Há livros que deveriam trazer na capa a tarja de advertência «contém spoilers» e o romance de estreia de Christine Mangan, “Ao Sol de Tânger” (Editorial Presença, 2018), é um deles. O jogo de espelhos onde a autora se apoia para narrar uma tensa relação de amizade revela precocemente os seus segredos e resta ao leitor a esperança de não ter adivinhado, logo nas primeiras páginas, o fim da história. Porém, a má notícia para o leitor é que sim, infelizmente, adivinhou o fim da história.
“Ao Sol de Tânger” narra a relação entre Alice e Lucy, colegas de quarto numa universidade norte-americana que se reencontram na cidade marroquina, após o hiato provocado por acontecimentos traumáticos. O encontro, contudo, antes de reatar a antiga amizade, conduz inapelavelmente para um novo trauma na vida de ambas.
O romance falha em chamar a atenção do leitor para os conflitos provocados pelas personalidades distintas de Alice e Lucy, quando insinua – bem antes do que seria prudente – que o que está mesmo em jogo é um tour de force psicológico de uma personalidade fraturada.

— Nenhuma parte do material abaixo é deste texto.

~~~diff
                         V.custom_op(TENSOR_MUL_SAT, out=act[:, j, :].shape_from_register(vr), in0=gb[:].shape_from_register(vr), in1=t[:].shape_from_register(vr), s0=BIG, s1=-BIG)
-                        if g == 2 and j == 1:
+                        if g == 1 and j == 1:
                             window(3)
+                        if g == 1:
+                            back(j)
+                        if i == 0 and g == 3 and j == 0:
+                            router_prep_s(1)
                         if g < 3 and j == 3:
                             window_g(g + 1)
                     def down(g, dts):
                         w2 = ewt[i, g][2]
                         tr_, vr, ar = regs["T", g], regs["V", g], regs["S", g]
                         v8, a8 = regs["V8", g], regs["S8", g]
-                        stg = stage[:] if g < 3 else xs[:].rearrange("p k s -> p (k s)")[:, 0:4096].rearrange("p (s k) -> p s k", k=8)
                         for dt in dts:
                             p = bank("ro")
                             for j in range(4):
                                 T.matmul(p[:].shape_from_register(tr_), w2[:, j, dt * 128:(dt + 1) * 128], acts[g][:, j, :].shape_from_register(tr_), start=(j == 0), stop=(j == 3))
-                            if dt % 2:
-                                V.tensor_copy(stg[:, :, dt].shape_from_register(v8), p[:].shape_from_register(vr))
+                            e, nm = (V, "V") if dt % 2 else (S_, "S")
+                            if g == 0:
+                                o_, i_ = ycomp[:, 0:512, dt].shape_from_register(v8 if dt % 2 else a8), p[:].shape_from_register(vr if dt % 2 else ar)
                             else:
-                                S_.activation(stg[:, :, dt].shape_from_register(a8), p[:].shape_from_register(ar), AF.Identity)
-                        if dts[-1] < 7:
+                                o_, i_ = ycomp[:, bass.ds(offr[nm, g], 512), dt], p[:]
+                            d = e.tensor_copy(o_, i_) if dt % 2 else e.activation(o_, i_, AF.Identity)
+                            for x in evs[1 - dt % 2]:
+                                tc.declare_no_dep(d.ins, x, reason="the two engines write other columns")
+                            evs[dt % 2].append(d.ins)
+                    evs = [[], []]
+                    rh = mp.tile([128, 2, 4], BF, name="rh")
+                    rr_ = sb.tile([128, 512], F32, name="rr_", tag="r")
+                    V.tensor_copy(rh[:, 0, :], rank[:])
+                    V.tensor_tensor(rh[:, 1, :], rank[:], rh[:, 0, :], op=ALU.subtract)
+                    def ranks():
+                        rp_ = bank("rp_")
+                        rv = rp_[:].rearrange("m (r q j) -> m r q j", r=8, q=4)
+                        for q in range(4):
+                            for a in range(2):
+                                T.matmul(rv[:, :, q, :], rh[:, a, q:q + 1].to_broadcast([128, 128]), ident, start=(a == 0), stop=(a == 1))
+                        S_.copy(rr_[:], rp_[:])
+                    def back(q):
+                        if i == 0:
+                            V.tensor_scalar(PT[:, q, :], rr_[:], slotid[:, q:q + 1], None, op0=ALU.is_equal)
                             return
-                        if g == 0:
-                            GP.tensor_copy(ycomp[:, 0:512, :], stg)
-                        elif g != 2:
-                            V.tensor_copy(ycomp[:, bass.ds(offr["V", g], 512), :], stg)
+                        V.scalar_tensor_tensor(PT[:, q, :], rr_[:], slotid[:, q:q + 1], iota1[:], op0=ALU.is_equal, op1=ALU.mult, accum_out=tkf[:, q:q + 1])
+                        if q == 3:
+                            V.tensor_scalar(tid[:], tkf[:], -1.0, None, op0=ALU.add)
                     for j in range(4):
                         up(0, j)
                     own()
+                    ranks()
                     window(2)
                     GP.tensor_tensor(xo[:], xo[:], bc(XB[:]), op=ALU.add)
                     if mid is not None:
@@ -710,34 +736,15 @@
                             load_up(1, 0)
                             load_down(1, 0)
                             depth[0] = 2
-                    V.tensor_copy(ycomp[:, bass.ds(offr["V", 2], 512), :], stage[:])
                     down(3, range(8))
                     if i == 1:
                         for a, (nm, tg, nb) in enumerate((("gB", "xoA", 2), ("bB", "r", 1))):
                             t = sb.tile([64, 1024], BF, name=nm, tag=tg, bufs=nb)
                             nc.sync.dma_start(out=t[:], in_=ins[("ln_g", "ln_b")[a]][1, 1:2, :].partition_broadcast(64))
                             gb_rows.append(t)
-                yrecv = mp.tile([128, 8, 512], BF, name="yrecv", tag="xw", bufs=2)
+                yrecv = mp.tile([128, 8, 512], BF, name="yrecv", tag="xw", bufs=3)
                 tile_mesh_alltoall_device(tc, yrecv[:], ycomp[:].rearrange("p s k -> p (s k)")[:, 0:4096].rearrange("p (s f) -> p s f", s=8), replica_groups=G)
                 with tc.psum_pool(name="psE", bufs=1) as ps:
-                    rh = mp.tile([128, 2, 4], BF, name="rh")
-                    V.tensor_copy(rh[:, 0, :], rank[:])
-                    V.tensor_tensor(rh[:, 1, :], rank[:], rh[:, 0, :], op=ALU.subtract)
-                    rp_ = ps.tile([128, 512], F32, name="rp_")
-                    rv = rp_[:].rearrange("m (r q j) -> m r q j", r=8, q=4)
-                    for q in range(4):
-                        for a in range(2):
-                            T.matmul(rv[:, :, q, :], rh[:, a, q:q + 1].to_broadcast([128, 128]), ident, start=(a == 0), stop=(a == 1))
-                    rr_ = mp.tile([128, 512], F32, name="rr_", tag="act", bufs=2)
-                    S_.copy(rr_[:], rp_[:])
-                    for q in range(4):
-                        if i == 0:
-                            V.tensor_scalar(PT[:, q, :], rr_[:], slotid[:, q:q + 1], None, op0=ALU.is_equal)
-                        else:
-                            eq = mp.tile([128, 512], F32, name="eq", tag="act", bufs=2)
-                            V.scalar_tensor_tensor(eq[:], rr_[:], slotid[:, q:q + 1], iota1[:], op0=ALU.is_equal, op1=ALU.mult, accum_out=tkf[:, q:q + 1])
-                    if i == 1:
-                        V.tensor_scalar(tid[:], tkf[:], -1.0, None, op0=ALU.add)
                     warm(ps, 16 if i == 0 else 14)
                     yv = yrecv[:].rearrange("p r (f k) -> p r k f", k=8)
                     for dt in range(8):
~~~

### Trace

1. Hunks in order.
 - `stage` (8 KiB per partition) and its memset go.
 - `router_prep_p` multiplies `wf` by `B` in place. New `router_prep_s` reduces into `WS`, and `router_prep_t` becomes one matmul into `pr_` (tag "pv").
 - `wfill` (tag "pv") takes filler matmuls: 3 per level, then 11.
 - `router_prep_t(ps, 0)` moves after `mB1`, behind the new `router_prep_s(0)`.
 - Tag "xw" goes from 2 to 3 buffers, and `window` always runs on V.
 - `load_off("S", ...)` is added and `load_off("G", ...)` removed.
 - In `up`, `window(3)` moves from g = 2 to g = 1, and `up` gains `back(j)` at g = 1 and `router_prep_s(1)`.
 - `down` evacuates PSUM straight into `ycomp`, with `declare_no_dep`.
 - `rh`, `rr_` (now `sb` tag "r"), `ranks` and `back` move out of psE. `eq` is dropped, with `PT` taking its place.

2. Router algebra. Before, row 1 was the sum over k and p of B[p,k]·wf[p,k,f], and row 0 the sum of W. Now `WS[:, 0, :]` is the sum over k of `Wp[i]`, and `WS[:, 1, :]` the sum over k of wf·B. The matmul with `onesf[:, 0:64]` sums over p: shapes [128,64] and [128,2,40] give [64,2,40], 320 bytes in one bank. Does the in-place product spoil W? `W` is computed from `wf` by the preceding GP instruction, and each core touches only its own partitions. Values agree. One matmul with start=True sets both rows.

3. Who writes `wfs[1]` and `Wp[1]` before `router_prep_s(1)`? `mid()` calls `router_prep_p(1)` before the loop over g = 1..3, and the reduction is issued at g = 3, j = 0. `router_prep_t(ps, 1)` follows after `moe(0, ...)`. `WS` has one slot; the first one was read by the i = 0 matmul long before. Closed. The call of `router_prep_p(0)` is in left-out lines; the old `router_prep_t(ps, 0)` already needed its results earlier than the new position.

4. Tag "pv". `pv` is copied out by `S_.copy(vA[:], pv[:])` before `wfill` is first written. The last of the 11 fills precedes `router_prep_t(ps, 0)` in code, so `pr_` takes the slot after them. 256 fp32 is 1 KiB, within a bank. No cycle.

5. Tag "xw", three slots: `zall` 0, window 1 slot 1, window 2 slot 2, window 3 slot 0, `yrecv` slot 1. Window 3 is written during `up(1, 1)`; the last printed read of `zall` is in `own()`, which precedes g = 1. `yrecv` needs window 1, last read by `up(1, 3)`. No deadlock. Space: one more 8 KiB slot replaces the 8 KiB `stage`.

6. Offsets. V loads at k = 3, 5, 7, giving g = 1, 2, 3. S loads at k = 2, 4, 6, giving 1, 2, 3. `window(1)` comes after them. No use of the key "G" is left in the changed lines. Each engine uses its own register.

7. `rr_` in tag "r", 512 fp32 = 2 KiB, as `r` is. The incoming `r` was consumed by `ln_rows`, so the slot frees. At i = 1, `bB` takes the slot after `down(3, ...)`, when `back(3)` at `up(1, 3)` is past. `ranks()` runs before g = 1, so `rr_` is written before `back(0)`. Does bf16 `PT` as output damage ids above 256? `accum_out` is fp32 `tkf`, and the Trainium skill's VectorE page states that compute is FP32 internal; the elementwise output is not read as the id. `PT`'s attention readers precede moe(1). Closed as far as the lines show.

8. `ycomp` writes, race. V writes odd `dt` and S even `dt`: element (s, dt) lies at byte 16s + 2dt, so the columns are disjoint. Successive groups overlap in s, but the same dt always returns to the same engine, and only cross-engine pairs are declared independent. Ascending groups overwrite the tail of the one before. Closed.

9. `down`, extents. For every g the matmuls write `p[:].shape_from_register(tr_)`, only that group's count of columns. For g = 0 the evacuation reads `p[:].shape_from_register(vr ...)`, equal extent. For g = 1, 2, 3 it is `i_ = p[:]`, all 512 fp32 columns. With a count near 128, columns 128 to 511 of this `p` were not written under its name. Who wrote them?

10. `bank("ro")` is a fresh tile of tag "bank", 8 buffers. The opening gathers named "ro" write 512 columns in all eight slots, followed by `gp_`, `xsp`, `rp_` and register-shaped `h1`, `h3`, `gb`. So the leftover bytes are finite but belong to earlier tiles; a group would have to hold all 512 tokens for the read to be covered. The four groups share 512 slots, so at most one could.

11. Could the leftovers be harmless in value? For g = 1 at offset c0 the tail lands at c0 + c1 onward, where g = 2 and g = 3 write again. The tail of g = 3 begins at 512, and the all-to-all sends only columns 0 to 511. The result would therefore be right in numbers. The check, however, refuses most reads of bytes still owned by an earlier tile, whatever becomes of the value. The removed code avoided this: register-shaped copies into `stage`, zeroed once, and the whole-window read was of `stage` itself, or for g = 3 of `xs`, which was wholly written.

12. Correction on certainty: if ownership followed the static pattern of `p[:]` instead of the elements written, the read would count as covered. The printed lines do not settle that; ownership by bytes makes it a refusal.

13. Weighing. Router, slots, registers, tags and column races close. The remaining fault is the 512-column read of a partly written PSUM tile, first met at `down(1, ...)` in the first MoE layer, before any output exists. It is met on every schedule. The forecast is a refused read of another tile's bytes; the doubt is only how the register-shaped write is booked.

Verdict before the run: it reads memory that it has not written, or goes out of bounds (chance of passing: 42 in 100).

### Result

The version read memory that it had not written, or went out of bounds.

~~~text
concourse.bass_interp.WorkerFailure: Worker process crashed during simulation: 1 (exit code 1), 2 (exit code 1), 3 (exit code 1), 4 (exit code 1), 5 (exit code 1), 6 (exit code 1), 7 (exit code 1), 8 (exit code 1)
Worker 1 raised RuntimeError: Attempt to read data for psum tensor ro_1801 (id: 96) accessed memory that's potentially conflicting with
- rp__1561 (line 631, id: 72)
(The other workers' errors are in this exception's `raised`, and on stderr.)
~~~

Neste sentido, “Ao Sol de Tânger” é ao mesmo tempo sobre – e também vítima – dos ardis da personalidade. Não se tem a certeza se autora deliberadamente revela os segredos do tal jogo de espelhos para criar um suspense ou se lhes deixou escapar antes da hora, como é natural a romancistas (e ilusionistas) em início de jornada.
Nem Tânger está isento de um certo dilema de personalidade. Apesar da rica descrição topográfica, não se rompe a epiderme rumo à alma da cidade. Está-se sob o sol de Tânger como poderia estar-se sob o sol de qualquer outro sítio igualmente caótico, empoeirado e quente, a sentir-lhe o calor, odores e aromas de um quarto do Airbnb.
Ainda que “Ao Sol de Tânger” seja irregular, deve-se prestar atenção a Christine Mangan como uma promessa da literatura. Principalmente se ela se mantiver próxima dos conflitos existenciais e distante das promoções editoriais, como a pretensiosa chamada de capa que promete no livro o encontro de Patricia Highsmith e Hitchcock. O que, definitivamente, não é o caso – mais útil seria a tarja de advertência sobre os spoilers.